§ **Items from a dataset**
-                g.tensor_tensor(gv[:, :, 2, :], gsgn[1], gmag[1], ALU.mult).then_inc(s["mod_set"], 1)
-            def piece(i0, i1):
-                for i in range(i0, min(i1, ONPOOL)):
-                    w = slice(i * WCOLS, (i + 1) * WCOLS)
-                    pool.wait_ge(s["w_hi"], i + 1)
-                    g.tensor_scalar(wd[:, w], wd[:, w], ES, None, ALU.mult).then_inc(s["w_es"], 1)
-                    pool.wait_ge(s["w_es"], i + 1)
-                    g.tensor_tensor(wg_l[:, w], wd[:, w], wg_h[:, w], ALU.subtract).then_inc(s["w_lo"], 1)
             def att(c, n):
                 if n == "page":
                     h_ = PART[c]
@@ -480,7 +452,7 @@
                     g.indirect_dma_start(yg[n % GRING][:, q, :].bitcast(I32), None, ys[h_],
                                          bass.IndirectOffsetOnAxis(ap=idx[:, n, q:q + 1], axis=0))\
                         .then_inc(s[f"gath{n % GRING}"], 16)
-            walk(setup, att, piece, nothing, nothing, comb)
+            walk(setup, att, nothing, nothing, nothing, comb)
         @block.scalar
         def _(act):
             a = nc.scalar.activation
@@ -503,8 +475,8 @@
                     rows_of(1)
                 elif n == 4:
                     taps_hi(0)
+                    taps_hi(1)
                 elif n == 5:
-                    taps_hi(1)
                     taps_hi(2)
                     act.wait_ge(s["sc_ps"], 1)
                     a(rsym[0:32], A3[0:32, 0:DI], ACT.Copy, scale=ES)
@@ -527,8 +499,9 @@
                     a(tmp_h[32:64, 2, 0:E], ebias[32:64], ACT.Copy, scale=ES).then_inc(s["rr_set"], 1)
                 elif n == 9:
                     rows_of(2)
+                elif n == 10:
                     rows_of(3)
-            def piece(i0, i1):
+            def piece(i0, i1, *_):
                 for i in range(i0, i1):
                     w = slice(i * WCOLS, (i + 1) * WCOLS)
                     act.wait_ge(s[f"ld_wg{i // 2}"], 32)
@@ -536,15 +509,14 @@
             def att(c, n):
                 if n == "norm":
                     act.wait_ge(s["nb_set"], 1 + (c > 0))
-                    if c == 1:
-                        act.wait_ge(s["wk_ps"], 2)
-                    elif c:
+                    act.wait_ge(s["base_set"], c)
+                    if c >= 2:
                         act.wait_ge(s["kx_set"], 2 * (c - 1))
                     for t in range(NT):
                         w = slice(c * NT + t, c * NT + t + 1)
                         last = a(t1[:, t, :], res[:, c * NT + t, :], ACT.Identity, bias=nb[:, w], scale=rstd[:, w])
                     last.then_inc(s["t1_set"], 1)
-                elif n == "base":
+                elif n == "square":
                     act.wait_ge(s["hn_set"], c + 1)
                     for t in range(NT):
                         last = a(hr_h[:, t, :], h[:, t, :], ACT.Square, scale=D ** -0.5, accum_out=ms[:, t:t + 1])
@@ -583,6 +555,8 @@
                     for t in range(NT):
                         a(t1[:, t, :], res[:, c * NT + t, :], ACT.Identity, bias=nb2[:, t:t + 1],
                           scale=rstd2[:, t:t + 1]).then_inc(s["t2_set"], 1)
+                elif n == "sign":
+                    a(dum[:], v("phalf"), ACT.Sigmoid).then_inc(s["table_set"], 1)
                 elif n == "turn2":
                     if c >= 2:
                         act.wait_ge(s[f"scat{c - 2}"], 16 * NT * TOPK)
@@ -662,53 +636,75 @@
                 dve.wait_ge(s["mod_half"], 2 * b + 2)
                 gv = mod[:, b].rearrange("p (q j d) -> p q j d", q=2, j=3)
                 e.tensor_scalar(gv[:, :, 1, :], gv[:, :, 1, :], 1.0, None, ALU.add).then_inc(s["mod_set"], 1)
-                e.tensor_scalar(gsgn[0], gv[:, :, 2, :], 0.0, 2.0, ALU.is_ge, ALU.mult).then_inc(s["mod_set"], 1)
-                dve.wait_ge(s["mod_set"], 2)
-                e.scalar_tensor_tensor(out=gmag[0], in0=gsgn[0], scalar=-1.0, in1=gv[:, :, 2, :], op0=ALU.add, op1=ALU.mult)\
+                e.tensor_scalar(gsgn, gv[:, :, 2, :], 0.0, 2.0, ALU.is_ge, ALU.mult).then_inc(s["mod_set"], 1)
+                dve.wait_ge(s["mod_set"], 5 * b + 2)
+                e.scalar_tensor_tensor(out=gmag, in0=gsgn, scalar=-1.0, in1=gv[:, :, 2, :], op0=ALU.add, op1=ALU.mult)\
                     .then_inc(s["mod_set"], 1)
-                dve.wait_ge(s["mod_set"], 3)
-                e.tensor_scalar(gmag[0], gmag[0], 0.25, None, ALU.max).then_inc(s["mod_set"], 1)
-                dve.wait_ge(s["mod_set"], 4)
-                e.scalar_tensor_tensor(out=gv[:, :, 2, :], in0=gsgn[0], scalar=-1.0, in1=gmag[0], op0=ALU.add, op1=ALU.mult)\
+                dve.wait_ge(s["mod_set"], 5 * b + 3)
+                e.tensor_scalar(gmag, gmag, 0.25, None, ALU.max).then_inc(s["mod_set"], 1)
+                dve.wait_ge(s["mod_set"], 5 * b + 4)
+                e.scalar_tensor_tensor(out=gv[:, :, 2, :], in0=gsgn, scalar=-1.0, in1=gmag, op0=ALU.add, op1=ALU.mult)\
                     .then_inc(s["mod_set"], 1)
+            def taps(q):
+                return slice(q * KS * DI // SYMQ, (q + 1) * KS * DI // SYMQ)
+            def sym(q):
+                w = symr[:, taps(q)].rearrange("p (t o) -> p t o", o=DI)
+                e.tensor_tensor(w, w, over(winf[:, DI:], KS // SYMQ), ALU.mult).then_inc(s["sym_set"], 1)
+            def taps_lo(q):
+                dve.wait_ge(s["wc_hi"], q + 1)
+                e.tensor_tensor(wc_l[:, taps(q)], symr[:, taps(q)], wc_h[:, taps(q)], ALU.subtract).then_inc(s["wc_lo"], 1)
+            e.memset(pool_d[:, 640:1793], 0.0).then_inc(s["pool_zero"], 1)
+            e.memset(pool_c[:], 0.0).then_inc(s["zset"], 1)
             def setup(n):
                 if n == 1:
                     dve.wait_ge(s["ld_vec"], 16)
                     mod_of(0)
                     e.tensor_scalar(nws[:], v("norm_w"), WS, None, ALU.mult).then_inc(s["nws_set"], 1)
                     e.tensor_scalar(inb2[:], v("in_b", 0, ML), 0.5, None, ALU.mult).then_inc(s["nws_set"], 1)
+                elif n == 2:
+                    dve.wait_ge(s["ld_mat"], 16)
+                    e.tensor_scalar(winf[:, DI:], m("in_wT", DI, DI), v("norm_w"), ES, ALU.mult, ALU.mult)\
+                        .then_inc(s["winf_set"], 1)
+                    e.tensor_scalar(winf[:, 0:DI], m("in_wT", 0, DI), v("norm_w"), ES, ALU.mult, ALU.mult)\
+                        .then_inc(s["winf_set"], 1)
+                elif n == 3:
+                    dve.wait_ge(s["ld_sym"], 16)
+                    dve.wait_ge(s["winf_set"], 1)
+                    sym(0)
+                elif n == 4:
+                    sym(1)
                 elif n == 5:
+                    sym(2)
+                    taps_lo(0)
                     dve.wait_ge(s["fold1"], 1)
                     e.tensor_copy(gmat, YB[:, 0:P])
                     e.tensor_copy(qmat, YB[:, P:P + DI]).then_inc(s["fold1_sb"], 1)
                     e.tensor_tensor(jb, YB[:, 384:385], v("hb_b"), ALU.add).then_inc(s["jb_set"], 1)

§ **ACTIVITY**
The expected answer is a copy of every line in the entries that holds the word "None".

§ **EXERCISE RESPONSE**
-                    g.tensor_scalar(wd[:, w], wd[:, w], ES, None, ALU.mult).then_inc(s["w_es"], 1)
                     g.indirect_dma_start(yg[n % GRING][:, q, :].bitcast(I32), None, ys[h_],
                 e.tensor_scalar(gv[:, :, 1, :], gv[:, :, 1, :], 1.0, None, ALU.add).then_inc(s["mod_set"], 1)
-                e.tensor_scalar(gmag[0], gmag[0], 0.25, None, ALU.max).then_inc(s["mod_set"], 1)
+                e.tensor_scalar(gmag, gmag, 0.25, None, ALU.max).then_inc(s["mod_set"], 1)
                     e.tensor_scalar(nws[:], v("norm_w"), WS, None, ALU.mult).then_inc(s["nws_set"], 1)
                     e.tensor_scalar(inb2[:], v("in_b", 0, ML), 0.5, None, ALU.mult).then_inc(s["nws_set"], 1)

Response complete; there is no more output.